Sourcing deals can happen through multiple channels. BMO wealth and commercial professionals, for example, work closely with business owners preparing for sale. The search can also involve trusted lawyers, accountants, and M&A firms with mid-market expertise.
“Everyone wants those ‘Type A’ companies,” says Paniccia, which includes operations that have a strong management team, stable-strong cash flows, high growth potential, diversified revenues and customer base, and a market that’s conducive to sustainable future growth.
The sweet spot
Unlike traditional private equity, which tends to be involved in five-year investment cycles, family offices are typically in it for the longer haul. Holding periods can last a decade or sometimes indefinitely, as long as companies generate acceptable returns.
This strategy allows them to focus on long-term value creation rather than quick exits. It also shapes deal selection. While transaction sizes vary considerably, the lower mid-market space is particularly attractive to family offices when identifying acquisitions targets “That’s the sweet spot,” he notes.
“Family offices have capital, and with capital comes borrowing ability,” Paniccia says. “It’s not all equity they’re putting in. They will use leverage to help optimize the return on total invested capital and they maintain control.”

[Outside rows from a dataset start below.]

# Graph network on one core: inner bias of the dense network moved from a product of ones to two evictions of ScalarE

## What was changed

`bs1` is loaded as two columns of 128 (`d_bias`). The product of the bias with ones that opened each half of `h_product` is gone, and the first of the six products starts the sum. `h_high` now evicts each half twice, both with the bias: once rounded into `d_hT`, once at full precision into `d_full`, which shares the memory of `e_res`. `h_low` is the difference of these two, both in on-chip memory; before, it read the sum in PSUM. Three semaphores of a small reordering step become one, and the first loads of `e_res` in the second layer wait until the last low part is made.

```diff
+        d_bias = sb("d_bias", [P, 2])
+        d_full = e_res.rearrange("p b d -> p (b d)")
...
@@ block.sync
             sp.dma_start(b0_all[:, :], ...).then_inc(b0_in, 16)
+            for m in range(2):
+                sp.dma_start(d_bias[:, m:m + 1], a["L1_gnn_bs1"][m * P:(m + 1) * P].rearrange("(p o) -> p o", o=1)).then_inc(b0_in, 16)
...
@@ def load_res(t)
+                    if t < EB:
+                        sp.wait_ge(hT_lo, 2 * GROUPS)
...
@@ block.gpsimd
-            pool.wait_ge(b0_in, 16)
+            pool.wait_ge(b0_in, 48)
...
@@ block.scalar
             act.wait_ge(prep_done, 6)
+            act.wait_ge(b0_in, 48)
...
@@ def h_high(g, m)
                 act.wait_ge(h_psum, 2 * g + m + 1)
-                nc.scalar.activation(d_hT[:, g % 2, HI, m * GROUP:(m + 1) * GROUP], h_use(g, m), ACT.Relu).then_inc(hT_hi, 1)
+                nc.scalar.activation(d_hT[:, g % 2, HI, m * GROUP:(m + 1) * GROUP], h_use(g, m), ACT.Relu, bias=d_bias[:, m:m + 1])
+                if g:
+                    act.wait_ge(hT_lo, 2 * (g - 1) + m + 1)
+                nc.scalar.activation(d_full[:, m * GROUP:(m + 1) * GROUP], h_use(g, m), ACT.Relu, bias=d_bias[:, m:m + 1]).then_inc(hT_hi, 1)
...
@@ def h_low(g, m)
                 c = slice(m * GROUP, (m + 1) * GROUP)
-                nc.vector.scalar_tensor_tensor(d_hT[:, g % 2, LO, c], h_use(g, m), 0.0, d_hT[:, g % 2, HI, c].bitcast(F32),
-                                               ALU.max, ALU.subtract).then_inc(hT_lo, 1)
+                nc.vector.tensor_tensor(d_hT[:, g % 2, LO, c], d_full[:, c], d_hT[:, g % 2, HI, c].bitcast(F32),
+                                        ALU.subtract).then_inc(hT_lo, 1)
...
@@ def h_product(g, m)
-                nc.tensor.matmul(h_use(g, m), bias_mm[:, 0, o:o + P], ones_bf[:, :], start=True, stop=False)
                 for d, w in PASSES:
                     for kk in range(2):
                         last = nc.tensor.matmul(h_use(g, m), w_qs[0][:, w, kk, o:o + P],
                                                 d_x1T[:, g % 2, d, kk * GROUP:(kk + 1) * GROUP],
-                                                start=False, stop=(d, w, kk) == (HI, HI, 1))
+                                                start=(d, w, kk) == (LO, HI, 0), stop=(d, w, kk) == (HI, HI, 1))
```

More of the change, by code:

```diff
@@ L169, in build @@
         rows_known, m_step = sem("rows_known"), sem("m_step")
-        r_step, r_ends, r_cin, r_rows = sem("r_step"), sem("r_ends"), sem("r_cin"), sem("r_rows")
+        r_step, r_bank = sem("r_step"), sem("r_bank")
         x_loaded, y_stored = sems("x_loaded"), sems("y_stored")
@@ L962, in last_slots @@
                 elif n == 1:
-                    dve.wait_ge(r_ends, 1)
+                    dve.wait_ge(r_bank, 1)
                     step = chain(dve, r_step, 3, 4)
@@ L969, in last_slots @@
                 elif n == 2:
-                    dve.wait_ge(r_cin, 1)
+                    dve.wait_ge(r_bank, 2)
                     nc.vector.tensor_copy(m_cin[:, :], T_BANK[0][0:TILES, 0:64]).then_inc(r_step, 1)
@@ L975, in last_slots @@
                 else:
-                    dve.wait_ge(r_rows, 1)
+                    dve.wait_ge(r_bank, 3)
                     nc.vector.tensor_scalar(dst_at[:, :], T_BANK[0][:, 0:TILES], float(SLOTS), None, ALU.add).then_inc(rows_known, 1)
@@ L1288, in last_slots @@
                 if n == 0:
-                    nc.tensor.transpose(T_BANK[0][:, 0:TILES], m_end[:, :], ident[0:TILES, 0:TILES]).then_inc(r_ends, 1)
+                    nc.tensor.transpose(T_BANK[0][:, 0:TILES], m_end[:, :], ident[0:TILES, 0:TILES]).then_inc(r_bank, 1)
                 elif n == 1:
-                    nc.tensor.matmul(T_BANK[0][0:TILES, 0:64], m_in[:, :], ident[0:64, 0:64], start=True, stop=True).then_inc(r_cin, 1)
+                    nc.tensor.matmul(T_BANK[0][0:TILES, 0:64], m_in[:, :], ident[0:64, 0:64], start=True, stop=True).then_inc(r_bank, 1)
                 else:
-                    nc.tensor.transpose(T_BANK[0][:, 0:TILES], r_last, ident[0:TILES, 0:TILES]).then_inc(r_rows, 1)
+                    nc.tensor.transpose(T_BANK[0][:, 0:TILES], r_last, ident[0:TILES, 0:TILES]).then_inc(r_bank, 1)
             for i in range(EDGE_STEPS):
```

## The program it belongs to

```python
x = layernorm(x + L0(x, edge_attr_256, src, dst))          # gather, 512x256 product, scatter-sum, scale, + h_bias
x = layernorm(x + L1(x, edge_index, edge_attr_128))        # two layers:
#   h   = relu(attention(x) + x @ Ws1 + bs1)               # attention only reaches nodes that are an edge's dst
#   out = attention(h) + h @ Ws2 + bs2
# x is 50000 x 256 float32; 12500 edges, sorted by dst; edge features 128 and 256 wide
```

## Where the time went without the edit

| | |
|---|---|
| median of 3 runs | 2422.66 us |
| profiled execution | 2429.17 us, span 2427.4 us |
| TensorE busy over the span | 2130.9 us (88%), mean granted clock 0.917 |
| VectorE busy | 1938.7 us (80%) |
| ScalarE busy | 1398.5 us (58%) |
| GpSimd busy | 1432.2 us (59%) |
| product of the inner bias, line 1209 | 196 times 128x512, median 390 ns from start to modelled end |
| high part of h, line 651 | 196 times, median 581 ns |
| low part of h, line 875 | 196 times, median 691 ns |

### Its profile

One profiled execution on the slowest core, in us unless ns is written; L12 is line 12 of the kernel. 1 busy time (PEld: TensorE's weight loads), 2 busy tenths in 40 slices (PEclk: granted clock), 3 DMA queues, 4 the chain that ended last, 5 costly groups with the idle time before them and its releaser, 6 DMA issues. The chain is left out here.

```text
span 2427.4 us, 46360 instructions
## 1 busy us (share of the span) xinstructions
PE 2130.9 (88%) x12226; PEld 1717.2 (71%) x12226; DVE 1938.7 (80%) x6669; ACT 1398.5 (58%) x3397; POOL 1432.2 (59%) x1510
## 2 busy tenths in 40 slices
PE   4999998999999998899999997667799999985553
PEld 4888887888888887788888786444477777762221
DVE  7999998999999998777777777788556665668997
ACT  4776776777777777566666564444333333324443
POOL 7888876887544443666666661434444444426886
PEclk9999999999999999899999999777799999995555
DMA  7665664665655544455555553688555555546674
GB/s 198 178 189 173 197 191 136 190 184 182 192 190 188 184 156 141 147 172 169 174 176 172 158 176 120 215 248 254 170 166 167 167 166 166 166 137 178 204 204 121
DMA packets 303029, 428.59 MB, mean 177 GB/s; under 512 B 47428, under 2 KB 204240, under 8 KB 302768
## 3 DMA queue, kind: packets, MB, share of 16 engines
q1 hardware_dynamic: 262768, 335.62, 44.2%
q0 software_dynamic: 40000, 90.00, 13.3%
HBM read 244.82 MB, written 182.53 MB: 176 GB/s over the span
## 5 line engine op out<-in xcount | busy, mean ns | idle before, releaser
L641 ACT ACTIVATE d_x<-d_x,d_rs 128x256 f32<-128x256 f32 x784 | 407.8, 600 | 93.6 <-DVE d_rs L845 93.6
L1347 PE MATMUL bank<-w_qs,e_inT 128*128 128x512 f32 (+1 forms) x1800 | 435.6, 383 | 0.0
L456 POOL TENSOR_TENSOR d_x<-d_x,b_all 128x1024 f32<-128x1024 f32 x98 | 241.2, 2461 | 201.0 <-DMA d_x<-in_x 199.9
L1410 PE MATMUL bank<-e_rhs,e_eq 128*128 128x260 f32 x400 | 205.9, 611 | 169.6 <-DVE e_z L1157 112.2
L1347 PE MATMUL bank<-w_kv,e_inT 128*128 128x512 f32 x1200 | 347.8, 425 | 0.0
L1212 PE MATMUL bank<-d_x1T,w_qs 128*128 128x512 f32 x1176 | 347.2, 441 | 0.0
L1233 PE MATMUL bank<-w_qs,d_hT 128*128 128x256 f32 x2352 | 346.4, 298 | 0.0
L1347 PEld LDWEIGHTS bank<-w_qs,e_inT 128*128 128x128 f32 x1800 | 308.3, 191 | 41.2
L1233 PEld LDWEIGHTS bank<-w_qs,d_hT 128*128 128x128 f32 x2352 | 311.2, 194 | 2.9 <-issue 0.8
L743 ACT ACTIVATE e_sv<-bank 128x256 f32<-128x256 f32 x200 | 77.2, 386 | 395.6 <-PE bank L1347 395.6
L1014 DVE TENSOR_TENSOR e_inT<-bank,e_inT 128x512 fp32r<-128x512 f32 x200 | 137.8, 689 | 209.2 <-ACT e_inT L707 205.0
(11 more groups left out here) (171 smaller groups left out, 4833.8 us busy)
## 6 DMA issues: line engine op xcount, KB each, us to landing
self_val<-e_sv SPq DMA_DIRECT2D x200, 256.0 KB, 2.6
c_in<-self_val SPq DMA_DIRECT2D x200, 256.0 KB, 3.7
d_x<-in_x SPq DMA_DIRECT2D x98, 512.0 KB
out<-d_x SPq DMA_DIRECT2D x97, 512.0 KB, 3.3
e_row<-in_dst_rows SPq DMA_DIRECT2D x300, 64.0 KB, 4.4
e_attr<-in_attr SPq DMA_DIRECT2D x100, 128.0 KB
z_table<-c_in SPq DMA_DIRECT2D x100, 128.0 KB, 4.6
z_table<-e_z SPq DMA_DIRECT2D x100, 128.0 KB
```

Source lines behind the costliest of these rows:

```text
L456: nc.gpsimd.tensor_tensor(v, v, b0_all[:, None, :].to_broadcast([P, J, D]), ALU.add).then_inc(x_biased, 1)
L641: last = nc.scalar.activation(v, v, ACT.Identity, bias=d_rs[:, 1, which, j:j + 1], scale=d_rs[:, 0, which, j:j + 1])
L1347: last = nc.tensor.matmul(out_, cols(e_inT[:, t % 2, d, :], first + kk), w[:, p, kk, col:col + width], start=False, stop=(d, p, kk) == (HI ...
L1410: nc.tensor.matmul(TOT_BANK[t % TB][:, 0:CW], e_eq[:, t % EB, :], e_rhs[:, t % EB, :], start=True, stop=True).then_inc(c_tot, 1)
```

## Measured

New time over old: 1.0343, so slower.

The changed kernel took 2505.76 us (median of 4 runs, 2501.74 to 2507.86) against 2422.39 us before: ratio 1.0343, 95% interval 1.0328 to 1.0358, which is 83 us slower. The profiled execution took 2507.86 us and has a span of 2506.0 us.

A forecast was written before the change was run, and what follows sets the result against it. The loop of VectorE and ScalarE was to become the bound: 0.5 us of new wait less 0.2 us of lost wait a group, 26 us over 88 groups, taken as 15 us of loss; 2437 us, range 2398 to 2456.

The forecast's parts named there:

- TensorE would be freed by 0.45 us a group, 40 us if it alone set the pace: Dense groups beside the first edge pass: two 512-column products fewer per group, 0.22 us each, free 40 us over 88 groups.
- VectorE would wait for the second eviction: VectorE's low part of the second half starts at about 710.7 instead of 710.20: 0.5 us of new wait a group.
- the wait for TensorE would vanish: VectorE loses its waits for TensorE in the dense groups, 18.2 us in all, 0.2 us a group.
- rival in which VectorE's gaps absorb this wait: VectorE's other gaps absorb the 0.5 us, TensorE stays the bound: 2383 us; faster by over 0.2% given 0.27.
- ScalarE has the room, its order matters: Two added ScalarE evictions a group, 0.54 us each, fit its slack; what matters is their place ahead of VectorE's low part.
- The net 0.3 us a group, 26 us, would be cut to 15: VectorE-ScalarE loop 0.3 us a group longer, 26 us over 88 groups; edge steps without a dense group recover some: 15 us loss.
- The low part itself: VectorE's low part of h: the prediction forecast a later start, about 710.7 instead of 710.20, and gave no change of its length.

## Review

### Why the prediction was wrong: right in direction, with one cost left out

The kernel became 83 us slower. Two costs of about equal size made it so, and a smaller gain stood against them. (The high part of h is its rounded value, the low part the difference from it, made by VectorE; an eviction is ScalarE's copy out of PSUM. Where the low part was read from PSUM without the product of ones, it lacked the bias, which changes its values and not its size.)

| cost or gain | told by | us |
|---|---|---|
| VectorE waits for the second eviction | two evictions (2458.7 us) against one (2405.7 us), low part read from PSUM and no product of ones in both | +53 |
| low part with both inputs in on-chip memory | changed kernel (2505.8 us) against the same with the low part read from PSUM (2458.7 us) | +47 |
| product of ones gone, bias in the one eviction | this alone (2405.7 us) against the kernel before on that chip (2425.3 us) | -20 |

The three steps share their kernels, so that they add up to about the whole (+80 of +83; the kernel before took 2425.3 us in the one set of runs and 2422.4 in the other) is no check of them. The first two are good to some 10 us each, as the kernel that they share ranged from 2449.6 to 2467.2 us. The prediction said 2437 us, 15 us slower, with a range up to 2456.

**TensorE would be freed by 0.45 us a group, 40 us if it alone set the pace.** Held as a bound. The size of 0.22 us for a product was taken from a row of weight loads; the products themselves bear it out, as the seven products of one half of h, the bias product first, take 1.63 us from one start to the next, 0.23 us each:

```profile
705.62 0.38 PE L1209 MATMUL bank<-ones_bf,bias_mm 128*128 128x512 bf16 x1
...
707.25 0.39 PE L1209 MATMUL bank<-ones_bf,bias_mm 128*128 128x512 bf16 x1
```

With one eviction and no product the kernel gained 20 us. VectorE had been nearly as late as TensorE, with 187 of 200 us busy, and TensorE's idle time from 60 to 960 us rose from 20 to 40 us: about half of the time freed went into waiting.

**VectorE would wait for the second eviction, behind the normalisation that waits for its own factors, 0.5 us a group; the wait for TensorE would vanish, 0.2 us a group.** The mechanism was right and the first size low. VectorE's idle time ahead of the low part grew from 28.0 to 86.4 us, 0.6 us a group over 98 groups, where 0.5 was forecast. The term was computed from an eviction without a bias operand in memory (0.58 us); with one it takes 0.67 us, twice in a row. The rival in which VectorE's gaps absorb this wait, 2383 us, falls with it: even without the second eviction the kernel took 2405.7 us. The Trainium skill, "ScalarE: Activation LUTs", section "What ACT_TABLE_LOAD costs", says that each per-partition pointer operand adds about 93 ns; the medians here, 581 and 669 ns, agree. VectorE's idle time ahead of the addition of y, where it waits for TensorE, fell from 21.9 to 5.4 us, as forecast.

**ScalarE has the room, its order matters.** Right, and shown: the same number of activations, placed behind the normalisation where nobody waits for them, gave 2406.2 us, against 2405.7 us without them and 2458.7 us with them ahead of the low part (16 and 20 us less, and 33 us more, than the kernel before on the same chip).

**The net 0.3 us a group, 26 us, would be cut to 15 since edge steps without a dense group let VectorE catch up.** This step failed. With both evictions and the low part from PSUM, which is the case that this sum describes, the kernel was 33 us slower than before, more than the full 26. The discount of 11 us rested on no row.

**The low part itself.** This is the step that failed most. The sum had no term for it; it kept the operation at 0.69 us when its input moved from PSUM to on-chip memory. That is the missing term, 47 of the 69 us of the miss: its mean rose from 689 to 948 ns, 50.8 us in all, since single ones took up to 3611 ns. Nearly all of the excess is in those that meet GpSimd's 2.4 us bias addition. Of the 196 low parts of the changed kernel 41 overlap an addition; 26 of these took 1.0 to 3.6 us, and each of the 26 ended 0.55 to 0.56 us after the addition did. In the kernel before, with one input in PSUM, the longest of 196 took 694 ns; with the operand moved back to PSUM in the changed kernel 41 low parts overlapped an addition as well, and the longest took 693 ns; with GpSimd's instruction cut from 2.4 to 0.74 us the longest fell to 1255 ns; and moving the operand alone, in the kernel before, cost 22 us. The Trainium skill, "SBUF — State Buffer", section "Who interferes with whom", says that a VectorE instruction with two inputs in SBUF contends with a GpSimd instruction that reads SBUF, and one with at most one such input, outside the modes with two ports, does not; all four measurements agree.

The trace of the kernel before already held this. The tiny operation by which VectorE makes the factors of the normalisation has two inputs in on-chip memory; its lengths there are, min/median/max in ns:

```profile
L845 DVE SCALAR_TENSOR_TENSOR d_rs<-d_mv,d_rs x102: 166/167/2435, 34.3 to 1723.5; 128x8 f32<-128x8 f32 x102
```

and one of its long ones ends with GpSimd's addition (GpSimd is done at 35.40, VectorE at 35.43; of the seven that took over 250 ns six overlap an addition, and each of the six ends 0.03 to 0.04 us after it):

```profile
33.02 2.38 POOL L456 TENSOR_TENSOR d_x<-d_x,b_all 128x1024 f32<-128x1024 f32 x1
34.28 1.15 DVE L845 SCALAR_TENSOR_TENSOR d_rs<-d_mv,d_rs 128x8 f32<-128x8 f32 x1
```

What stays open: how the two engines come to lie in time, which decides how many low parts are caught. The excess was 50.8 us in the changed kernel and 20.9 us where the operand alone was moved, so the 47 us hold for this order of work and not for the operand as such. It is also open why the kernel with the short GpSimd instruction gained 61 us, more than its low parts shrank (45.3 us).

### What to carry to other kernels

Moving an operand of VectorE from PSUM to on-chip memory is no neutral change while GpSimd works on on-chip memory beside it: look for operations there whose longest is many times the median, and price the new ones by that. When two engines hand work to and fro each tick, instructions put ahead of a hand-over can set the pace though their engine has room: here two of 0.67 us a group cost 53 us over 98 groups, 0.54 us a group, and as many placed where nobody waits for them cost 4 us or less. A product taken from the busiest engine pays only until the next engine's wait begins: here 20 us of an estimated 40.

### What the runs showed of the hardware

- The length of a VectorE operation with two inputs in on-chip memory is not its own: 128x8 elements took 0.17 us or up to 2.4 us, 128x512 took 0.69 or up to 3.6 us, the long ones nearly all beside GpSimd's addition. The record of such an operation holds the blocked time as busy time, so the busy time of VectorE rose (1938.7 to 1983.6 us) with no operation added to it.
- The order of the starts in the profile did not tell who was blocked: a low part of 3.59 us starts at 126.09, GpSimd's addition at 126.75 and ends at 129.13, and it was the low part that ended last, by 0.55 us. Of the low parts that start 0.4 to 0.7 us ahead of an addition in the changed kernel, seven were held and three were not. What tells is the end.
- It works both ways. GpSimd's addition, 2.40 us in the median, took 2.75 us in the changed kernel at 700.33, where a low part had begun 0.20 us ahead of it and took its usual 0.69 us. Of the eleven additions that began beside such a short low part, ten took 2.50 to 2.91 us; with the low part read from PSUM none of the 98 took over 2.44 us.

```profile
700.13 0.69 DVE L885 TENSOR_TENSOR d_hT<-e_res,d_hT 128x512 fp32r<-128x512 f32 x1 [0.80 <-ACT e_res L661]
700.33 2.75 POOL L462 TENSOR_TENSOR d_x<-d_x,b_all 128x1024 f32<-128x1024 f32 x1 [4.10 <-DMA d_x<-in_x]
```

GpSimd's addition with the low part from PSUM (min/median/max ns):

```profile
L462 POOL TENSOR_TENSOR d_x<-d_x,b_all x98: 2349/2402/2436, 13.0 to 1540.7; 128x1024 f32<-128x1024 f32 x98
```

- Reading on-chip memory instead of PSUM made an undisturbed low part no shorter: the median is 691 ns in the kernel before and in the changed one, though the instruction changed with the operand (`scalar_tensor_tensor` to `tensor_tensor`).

The entrepreneurial instinct
For many ultrawealthy families, buying companies is a return to the same business-building instincts that helped generate their wealth in the first place.

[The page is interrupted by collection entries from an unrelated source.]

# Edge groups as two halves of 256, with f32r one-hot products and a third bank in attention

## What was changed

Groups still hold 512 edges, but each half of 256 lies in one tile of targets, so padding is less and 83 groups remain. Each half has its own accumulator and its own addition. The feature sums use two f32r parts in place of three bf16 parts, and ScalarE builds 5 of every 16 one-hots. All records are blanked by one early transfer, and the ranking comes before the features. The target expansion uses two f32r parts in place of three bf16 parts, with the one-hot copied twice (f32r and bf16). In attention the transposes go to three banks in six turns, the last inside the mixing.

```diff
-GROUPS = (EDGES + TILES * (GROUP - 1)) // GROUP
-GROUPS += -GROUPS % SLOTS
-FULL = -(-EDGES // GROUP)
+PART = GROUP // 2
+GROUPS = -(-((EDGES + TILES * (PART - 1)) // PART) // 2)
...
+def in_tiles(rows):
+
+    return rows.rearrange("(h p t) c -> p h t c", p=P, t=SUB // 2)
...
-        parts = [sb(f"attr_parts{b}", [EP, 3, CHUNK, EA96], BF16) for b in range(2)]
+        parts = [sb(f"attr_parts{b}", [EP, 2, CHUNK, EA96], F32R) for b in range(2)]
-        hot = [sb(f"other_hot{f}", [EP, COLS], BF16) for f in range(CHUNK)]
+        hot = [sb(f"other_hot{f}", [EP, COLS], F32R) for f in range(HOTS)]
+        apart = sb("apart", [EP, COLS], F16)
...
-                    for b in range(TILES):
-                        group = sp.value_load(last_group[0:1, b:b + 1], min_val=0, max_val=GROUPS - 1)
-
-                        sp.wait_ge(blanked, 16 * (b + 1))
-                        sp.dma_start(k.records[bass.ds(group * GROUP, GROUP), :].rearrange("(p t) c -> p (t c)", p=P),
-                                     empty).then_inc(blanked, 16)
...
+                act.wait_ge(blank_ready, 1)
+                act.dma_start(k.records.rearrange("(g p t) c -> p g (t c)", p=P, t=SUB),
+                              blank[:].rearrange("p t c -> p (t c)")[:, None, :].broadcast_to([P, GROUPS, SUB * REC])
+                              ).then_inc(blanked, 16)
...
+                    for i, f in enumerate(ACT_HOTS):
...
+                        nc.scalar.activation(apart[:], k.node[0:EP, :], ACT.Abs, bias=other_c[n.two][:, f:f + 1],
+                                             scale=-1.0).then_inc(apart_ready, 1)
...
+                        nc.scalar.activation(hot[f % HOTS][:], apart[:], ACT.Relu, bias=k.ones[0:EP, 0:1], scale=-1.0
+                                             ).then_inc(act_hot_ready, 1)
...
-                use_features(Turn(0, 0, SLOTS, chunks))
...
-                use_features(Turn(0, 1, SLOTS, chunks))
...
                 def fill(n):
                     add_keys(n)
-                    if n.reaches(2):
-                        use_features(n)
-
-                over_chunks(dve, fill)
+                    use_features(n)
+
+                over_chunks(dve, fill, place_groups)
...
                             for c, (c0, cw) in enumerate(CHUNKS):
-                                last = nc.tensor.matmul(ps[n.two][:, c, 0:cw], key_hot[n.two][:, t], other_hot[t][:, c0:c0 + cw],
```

“There’s an element of that entrepreneurial spirit,” says Paniccia. “They built wealth through various means including private enterprises, had success in selling and realize there’s a lot of potential if you find the right company.”
For the owners looking to sell, family offices bring more than just capital. They also bring patience, longer-term investment horizons, operational insight and, often, deep industry knowledge. Some actively oversee their portfolio companies. Others rely on professionals to scout and manage deals before getting final sign-off from the family.
“Family offices often seek greater control over their investments and prefer customized strategies, making them suitable partners for private companies,” says Paniccia.
“It’s quite rewarding to see how these families operate,” he adds. “But there’s also an element of risk. It’s key to work with the right advisors who have the experience and expertise to guide the process and make sound decisions.”